Records contained in a dataset:
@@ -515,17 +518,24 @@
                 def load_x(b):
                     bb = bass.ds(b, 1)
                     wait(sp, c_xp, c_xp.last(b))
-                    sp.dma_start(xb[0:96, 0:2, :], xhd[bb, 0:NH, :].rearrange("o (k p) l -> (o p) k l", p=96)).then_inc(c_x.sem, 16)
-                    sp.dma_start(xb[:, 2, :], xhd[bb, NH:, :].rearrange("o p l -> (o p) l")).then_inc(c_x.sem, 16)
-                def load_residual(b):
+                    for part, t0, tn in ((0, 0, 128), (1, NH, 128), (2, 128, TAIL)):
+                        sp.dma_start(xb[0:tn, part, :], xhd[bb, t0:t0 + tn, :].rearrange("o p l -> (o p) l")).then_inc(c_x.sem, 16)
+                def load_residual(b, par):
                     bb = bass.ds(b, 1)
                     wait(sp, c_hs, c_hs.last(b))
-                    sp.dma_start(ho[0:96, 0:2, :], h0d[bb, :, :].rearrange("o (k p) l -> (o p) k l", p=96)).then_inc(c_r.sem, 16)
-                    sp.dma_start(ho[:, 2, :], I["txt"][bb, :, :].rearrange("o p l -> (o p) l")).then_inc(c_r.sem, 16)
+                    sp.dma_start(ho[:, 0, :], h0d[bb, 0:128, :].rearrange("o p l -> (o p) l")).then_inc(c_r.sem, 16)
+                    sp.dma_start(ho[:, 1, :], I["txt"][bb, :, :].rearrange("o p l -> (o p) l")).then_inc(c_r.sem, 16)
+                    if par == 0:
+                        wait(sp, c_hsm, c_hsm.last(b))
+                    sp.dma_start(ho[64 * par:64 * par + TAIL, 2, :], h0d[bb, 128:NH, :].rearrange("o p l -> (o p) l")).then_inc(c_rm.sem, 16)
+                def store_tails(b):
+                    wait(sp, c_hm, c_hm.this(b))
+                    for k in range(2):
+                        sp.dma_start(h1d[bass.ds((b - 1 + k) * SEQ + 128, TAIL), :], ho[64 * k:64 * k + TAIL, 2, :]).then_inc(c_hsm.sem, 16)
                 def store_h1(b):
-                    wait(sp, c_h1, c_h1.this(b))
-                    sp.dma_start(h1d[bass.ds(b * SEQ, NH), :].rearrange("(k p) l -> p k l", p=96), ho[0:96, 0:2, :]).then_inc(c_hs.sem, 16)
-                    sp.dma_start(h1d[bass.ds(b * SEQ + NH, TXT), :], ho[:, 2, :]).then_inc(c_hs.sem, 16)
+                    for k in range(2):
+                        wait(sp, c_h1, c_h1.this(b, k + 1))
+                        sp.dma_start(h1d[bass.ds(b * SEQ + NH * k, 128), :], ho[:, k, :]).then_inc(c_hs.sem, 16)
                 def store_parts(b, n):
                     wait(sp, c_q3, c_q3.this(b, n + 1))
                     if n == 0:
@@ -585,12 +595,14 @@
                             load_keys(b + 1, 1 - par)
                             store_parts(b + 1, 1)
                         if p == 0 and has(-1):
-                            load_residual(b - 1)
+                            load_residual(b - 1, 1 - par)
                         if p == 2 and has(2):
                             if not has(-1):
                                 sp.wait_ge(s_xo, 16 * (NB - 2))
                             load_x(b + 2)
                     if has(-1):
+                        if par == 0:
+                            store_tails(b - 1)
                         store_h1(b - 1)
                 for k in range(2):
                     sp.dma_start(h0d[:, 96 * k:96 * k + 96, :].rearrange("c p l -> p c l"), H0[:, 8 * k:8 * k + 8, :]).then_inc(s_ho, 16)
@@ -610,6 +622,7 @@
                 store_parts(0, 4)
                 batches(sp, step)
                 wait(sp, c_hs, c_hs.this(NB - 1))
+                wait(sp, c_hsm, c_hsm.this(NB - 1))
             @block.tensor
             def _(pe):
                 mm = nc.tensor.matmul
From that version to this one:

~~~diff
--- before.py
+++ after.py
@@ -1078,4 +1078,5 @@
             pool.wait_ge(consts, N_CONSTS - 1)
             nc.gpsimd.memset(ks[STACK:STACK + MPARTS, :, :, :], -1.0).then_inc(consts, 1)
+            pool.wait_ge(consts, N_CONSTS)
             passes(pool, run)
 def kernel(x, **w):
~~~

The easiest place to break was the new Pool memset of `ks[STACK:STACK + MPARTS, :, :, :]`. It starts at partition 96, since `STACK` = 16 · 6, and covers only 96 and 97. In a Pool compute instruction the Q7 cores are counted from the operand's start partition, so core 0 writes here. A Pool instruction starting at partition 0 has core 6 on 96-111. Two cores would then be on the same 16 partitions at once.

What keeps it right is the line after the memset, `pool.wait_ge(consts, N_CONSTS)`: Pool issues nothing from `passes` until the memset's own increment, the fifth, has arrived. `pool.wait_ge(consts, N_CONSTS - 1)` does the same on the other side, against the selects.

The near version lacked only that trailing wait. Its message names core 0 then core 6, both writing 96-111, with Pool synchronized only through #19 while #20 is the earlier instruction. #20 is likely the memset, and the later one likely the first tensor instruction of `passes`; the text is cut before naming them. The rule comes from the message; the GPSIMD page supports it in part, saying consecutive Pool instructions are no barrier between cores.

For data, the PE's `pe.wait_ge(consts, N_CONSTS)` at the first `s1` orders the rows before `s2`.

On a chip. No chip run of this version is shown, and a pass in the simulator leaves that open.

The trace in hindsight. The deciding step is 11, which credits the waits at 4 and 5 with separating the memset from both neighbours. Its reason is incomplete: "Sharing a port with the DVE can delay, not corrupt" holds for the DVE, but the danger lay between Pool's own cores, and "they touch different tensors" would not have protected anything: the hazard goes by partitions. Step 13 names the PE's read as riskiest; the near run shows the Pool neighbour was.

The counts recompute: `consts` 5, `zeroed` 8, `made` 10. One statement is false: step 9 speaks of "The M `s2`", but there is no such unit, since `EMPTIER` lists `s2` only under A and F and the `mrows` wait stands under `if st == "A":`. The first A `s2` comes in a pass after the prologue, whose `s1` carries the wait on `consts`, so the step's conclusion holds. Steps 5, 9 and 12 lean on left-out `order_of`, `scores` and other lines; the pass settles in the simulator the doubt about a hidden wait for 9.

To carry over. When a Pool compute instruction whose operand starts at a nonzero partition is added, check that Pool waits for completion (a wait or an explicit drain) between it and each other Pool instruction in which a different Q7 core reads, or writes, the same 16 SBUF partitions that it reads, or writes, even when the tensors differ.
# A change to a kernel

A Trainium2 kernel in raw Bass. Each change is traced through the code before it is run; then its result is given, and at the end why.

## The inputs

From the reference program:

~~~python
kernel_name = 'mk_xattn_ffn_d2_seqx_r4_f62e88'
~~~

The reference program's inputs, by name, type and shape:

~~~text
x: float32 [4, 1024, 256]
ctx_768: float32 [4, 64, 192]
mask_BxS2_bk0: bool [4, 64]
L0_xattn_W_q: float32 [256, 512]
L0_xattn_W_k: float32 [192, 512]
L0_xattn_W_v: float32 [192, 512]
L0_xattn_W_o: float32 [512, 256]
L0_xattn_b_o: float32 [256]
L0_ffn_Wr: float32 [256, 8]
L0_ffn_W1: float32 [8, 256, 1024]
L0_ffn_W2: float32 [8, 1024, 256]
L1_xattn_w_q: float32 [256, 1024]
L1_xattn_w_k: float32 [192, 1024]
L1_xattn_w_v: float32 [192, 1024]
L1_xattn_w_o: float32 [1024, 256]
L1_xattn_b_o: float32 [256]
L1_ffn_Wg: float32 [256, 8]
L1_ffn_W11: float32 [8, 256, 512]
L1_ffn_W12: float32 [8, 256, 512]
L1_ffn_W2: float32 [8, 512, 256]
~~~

**What is needed:** Write out the data above once more, exactly as it stands.

**Reply to the task:**
@@ -515,17 +518,24 @@
                 def load_x(b):
                     bb = bass.ds(b, 1)
                     wait(sp, c_xp, c_xp.last(b))
-                    sp.dma_start(xb[0:96, 0:2, :], xhd[bb, 0:NH, :].rearrange("o (k p) l -> (o p) k l", p=96)).then_inc(c_x.sem, 16)
-                    sp.dma_start(xb[:, 2, :], xhd[bb, NH:, :].rearrange("o p l -> (o p) l")).then_inc(c_x.sem, 16)
-                def load_residual(b):
+                    for part, t0, tn in ((0, 0, 128), (1, NH, 128), (2, 128, TAIL)):
+                        sp.dma_start(xb[0:tn, part, :], xhd[bb, t0:t0 + tn, :].rearrange("o p l -> (o p) l")).then_inc(c_x.sem, 16)
+                def load_residual(b, par):
                     bb = bass.ds(b, 1)
                     wait(sp, c_hs, c_hs.last(b))
-                    sp.dma_start(ho[0:96, 0:2, :], h0d[bb, :, :].rearrange("o (k p) l -> (o p) k l", p=96)).then_inc(c_r.sem, 16)
-                    sp.dma_start(ho[:, 2, :], I["txt"][bb, :, :].rearrange("o p l -> (o p) l")).then_inc(c_r.sem, 16)
+                    sp.dma_start(ho[:, 0, :], h0d[bb, 0:128, :].rearrange("o p l -> (o p) l")).then_inc(c_r.sem, 16)
+                    sp.dma_start(ho[:, 1, :], I["txt"][bb, :, :].rearrange("o p l -> (o p) l")).then_inc(c_r.sem, 16)
+                    if par == 0:
+                        wait(sp, c_hsm, c_hsm.last(b))
+                    sp.dma_start(ho[64 * par:64 * par + TAIL, 2, :], h0d[bb, 128:NH, :].rearrange("o p l -> (o p) l")).then_inc(c_rm.sem, 16)
+                def store_tails(b):
+                    wait(sp, c_hm, c_hm.this(b))
+                    for k in range(2):
+                        sp.dma_start(h1d[bass.ds((b - 1 + k) * SEQ + 128, TAIL), :], ho[64 * k:64 * k + TAIL, 2, :]).then_inc(c_hsm.sem, 16)
                 def store_h1(b):
-                    wait(sp, c_h1, c_h1.this(b))
-                    sp.dma_start(h1d[bass.ds(b * SEQ, NH), :].rearrange("(k p) l -> p k l", p=96), ho[0:96, 0:2, :]).then_inc(c_hs.sem, 16)
-                    sp.dma_start(h1d[bass.ds(b * SEQ + NH, TXT), :], ho[:, 2, :]).then_inc(c_hs.sem, 16)
+                    for k in range(2):
+                        wait(sp, c_h1, c_h1.this(b, k + 1))
+                        sp.dma_start(h1d[bass.ds(b * SEQ + NH * k, 128), :], ho[:, k, :]).then_inc(c_hs.sem, 16)
                 def store_parts(b, n):
                     wait(sp, c_q3, c_q3.this(b, n + 1))
                     if n == 0:
@@ -585,12 +595,14 @@
                             load_keys(b + 1, 1 - par)
                             store_parts(b + 1, 1)
                         if p == 0 and has(-1):
-                            load_residual(b - 1)
+                            load_residual(b - 1, 1 - par)
                         if p == 2 and has(2):
                             if not has(-1):
                                 sp.wait_ge(s_xo, 16 * (NB - 2))
                             load_x(b + 2)
                     if has(-1):
+                        if par == 0:
+                            store_tails(b - 1)
                         store_h1(b - 1)
                 for k in range(2):
                     sp.dma_start(h0d[:, 96 * k:96 * k + 96, :].rearrange("c p l -> p c l"), H0[:, 8 * k:8 * k + 8, :]).then_inc(s_ho, 16)
@@ -610,6 +622,7 @@
                 store_parts(0, 4)
                 batches(sp, step)
                 wait(sp, c_hs, c_hs.this(NB - 1))
+                wait(sp, c_hsm, c_hsm.this(NB - 1))
             @block.tensor
             def _(pe):
                 mm = nc.tensor.matmul
From that version to this one:

~~~diff
--- before.py
+++ after.py
@@ -1078,4 +1078,5 @@
             pool.wait_ge(consts, N_CONSTS - 1)
             nc.gpsimd.memset(ks[STACK:STACK + MPARTS, :, :, :], -1.0).then_inc(consts, 1)
+            pool.wait_ge(consts, N_CONSTS)
             passes(pool, run)
 def kernel(x, **w):
~~~

The easiest place to break was the new Pool memset of `ks[STACK:STACK + MPARTS, :, :, :]`. It starts at partition 96, since `STACK` = 16 · 6, and covers only 96 and 97. In a Pool compute instruction the Q7 cores are counted from the operand's start partition, so core 0 writes here. A Pool instruction starting at partition 0 has core 6 on 96-111. Two cores would then be on the same 16 partitions at once.

What keeps it right is the line after the memset, `pool.wait_ge(consts, N_CONSTS)`: Pool issues nothing from `passes` until the memset's own increment, the fifth, has arrived. `pool.wait_ge(consts, N_CONSTS - 1)` does the same on the other side, against the selects.

The near version lacked only that trailing wait. Its message names core 0 then core 6, both writing 96-111, with Pool synchronized only through #19 while #20 is the earlier instruction. #20 is likely the memset, and the later one likely the first tensor instruction of `passes`; the text is cut before naming them. The rule comes from the message; the GPSIMD page supports it in part, saying consecutive Pool instructions are no barrier between cores.

For data, the PE's `pe.wait_ge(consts, N_CONSTS)` at the first `s1` orders the rows before `s2`.

On a chip. No chip run of this version is shown, and a pass in the simulator leaves that open.

The trace in hindsight. The deciding step is 11, which credits the waits at 4 and 5 with separating the memset from both neighbours. Its reason is incomplete: "Sharing a port with the DVE can delay, not corrupt" holds for the DVE, but the danger lay between Pool's own cores, and "they touch different tensors" would not have protected anything: the hazard goes by partitions. Step 13 names the PE's read as riskiest; the near run shows the Pool neighbour was.

The counts recompute: `consts` 5, `zeroed` 8, `made` 10. One statement is false: step 9 speaks of "The M `s2`", but there is no such unit, since `EMPTIER` lists `s2` only under A and F and the `mrows` wait stands under `if st == "A":`. The first A `s2` comes in a pass after the prologue, whose `s1` carries the wait on `consts`, so the step's conclusion holds. Steps 5, 9 and 12 lean on left-out `order_of`, `scores` and other lines; the pass settles in the simulator the doubt about a hidden wait for 9.

To carry over. When a Pool compute instruction whose operand starts at a nonzero partition is added, check that Pool waits for completion (a wait or an explicit drain) between it and each other Pool instruction in which a different Q7 core reads, or writes, the same 16 SBUF partitions that it reads, or writes, even when the tensors differ.
# A change to a kernel

A Trainium2 kernel in raw Bass. Each change is traced through the code before it is run; then its result is given, and at the end why.

## The inputs

From the reference program:

~~~python
kernel_name = 'mk_xattn_ffn_d2_seqx_r4_f62e88'
~~~

The reference program's inputs, by name, type and shape:

~~~text
x: float32 [4, 1024, 256]
ctx_768: float32 [4, 64, 192]
mask_BxS2_bk0: bool [4, 64]
L0_xattn_W_q: float32 [256, 512]
L0_xattn_W_k: float32 [192, 512]
L0_xattn_W_v: float32 [192, 512]
L0_xattn_W_o: float32 [512, 256]
L0_xattn_b_o: float32 [256]
L0_ffn_Wr: float32 [256, 8]
L0_ffn_W1: float32 [8, 256, 1024]
L0_ffn_W2: float32 [8, 1024, 256]
L1_xattn_w_q: float32 [256, 1024]
L1_xattn_w_k: float32 [192, 1024]
L1_xattn_w_v: float32 [192, 1024]
L1_xattn_w_o: float32 [1024, 256]
L1_xattn_b_o: float32 [256]
L1_ffn_Wg: float32 [256, 8]
L1_ffn_W11: float32 [8, 256, 512]
L1_ffn_W12: float32 [8, 256, 512]
L1_ffn_W2: float32 [8, 512, 256]
~~~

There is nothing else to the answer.